Detroit Free Press

The Michigan Wolverines will be taking on the Washington Huskies in Monday night’s national championship game, and three-time national champion head coach Urban Meyer thinks they have one key advantage in the game: their linemen on both sides of the ball.

During a recent appearance on the Urban’s Take podcast with Tim May, Urban Meyer explained that Michigan’s dominance this season “starts and stops with the line-of-scrimmage.”

“I think the front-seven on both sides of the ball. On both sides. It was on display in the last game against Alabama. It was really, really good,” Meyer explained. “I think it all starts and stops with the line-of-scrimmage, especially when you start getting into — I used to say talent equated. That was a term we used all the time. In talent-equated games. Everybody is going to have really good skill. When you go out and recruit skill, there’s a lot of it.

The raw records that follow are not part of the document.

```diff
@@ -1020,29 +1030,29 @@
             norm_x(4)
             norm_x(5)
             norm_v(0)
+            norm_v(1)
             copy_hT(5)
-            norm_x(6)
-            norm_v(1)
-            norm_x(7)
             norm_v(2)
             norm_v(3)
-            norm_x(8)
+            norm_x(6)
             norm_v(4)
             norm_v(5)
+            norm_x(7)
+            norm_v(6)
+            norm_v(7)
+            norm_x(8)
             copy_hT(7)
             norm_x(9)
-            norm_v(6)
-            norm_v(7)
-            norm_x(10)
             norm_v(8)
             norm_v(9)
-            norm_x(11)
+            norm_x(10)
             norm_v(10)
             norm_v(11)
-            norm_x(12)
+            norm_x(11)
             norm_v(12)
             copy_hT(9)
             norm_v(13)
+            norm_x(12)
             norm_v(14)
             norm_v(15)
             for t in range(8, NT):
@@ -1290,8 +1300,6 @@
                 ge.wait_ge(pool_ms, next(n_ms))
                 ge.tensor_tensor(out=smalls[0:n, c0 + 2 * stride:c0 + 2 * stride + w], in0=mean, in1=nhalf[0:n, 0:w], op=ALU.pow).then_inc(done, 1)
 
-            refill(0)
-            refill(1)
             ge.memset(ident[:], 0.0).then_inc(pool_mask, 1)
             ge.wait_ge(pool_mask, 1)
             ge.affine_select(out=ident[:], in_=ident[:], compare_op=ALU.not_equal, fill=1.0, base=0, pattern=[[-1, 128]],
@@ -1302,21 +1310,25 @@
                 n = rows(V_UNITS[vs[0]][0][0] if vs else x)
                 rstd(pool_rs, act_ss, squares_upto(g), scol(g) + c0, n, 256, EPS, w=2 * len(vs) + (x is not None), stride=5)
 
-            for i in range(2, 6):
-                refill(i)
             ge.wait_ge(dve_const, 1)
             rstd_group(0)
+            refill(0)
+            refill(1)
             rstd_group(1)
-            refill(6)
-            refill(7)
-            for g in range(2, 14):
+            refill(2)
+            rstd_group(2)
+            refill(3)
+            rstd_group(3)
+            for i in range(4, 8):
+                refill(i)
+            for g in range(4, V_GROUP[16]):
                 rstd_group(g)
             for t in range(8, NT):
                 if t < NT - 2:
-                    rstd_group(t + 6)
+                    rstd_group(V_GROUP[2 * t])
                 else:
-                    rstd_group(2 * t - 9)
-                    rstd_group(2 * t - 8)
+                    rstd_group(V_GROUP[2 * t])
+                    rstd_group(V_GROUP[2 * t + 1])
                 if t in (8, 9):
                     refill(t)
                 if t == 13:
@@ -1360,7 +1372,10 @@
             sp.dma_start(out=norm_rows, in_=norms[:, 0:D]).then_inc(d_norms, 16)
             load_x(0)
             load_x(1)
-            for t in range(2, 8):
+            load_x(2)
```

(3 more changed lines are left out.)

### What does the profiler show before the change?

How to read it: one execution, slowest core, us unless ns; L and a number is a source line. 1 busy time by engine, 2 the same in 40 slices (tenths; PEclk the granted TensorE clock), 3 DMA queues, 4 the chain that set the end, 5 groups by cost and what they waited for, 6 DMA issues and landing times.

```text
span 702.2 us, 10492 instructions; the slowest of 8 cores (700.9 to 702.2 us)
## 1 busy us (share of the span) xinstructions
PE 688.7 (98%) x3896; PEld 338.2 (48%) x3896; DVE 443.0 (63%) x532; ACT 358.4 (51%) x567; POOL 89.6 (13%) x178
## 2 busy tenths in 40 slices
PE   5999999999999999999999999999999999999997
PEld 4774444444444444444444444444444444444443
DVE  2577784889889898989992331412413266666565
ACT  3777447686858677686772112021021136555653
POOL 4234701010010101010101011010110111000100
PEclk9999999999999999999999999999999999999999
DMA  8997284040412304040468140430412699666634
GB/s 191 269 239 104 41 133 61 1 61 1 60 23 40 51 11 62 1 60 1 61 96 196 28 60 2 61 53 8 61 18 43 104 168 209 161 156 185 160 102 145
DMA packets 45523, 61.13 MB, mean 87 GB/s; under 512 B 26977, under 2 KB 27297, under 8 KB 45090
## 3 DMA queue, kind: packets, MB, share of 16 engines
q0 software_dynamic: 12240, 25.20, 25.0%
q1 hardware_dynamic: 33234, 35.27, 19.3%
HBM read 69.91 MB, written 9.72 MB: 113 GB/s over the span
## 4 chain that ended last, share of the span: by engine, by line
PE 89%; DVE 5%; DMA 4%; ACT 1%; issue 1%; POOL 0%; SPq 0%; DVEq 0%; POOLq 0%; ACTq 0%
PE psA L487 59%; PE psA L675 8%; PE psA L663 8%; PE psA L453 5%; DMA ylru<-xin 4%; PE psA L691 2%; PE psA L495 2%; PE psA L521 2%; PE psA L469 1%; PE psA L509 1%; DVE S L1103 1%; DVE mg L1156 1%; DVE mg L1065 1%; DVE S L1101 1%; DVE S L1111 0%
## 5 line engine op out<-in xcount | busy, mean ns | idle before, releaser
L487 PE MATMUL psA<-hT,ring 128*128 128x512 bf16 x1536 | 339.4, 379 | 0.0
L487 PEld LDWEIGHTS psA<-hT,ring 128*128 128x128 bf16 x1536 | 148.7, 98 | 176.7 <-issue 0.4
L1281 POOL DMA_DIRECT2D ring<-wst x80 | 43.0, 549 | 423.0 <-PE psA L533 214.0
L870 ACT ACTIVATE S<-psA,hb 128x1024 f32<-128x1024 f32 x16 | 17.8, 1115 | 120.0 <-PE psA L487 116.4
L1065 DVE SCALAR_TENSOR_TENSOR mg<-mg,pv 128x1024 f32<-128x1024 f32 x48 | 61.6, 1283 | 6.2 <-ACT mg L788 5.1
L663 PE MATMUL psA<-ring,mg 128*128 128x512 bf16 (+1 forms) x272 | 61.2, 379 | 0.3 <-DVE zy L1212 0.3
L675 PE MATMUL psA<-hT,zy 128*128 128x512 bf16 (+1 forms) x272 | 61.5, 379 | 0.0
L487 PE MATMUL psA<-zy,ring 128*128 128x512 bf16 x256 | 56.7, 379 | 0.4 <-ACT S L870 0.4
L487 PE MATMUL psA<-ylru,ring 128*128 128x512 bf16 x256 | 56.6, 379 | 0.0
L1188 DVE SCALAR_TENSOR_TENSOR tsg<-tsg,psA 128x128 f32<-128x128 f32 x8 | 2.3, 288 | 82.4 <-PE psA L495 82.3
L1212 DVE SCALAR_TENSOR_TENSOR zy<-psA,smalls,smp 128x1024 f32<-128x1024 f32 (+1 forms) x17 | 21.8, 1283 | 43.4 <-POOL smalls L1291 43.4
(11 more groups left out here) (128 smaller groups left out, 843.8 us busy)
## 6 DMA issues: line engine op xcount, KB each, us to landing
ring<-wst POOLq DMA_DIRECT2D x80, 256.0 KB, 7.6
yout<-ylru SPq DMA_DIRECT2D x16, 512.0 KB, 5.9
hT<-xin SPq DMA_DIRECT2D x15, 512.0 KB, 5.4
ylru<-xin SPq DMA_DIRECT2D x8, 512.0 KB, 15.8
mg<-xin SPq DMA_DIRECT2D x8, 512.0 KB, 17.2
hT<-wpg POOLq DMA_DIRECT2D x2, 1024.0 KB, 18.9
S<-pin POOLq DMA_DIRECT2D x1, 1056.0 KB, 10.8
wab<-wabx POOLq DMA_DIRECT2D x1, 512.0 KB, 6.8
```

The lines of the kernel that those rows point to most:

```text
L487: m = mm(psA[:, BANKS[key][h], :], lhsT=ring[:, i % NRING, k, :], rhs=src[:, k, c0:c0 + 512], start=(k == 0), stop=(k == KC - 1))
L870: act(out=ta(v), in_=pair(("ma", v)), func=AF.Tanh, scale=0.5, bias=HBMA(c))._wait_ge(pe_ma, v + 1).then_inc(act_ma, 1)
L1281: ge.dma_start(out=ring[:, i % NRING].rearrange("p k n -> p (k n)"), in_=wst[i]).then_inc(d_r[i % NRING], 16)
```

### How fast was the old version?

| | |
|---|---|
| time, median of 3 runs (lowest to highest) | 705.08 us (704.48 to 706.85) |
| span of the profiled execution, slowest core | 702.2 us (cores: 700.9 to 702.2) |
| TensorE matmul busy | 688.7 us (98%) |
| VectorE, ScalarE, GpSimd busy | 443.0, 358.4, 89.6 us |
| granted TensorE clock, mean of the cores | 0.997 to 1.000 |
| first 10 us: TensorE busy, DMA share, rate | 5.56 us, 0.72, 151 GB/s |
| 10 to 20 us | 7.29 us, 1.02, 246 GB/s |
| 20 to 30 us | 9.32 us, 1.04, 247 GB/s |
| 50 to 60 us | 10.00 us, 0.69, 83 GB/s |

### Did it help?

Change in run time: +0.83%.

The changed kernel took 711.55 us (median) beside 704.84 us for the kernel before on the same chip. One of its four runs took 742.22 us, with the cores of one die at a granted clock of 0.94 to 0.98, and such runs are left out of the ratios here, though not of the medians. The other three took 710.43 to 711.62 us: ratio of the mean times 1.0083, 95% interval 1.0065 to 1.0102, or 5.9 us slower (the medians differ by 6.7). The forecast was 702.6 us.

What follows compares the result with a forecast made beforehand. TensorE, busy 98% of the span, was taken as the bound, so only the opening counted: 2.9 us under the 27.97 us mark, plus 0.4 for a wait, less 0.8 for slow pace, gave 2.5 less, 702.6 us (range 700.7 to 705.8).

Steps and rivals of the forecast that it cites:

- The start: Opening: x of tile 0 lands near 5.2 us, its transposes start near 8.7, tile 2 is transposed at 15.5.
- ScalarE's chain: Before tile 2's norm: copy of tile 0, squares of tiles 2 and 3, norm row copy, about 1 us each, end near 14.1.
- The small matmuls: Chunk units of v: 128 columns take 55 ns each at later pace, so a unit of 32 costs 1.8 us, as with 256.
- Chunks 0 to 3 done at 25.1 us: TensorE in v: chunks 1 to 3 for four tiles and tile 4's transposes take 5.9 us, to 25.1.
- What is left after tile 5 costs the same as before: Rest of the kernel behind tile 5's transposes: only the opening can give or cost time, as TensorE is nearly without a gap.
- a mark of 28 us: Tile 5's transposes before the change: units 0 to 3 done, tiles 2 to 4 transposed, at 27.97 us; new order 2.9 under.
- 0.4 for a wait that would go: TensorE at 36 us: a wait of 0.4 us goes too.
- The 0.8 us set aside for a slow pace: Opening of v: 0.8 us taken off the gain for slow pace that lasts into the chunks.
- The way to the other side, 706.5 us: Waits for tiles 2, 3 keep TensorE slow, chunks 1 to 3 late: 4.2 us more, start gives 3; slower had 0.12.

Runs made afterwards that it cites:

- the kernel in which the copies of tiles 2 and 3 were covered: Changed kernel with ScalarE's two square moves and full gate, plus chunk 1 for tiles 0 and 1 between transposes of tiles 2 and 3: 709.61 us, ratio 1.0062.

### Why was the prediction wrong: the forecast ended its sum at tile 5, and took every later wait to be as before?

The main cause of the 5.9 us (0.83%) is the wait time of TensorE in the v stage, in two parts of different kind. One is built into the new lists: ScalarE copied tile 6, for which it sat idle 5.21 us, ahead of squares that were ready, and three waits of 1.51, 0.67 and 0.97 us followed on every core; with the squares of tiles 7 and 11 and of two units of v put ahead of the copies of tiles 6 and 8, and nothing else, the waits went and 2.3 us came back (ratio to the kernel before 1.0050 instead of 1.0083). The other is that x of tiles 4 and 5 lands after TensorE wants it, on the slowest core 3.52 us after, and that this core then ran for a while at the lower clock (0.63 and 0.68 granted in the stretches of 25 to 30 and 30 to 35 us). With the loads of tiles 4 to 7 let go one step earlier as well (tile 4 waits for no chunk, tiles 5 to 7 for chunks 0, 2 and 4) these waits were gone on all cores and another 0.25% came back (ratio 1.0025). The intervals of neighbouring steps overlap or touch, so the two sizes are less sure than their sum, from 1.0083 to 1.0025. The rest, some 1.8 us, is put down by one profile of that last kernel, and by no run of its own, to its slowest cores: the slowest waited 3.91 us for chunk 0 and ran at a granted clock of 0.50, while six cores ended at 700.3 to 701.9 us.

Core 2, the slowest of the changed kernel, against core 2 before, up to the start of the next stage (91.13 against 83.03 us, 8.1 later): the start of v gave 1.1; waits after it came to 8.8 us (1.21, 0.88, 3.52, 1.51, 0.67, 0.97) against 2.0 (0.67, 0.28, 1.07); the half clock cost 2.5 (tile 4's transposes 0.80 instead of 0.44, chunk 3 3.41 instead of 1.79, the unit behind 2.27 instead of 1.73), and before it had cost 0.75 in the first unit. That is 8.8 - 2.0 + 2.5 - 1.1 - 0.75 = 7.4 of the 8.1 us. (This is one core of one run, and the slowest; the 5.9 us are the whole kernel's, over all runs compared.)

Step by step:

Meyer explains that while there are a lot of elite skill players to go around, there just aren’t that many truly elite offensive linemen.

“You say, ‘Give me the top 25 wide receivers,’ they’re all really good. Now obviously there’s Marvin Harrison — you can find, if you say, ‘Give me the top 25 offensive tackles,’ there’s not that many. When you say, ‘I want to go find the top — give me the top 25 centers,’ there aren’t any. There’s not 25 guys. So it’s a fistfight for those top four, five guys,” Meyer said.

“That’s what I see, when I watched them play. They’re developed, but they’re really, really good players. They’re a well-coached team. They play hard as [heck].”

We’ll have to see whether or not the play in the trenches proves to be the difference for Michigan on Monday.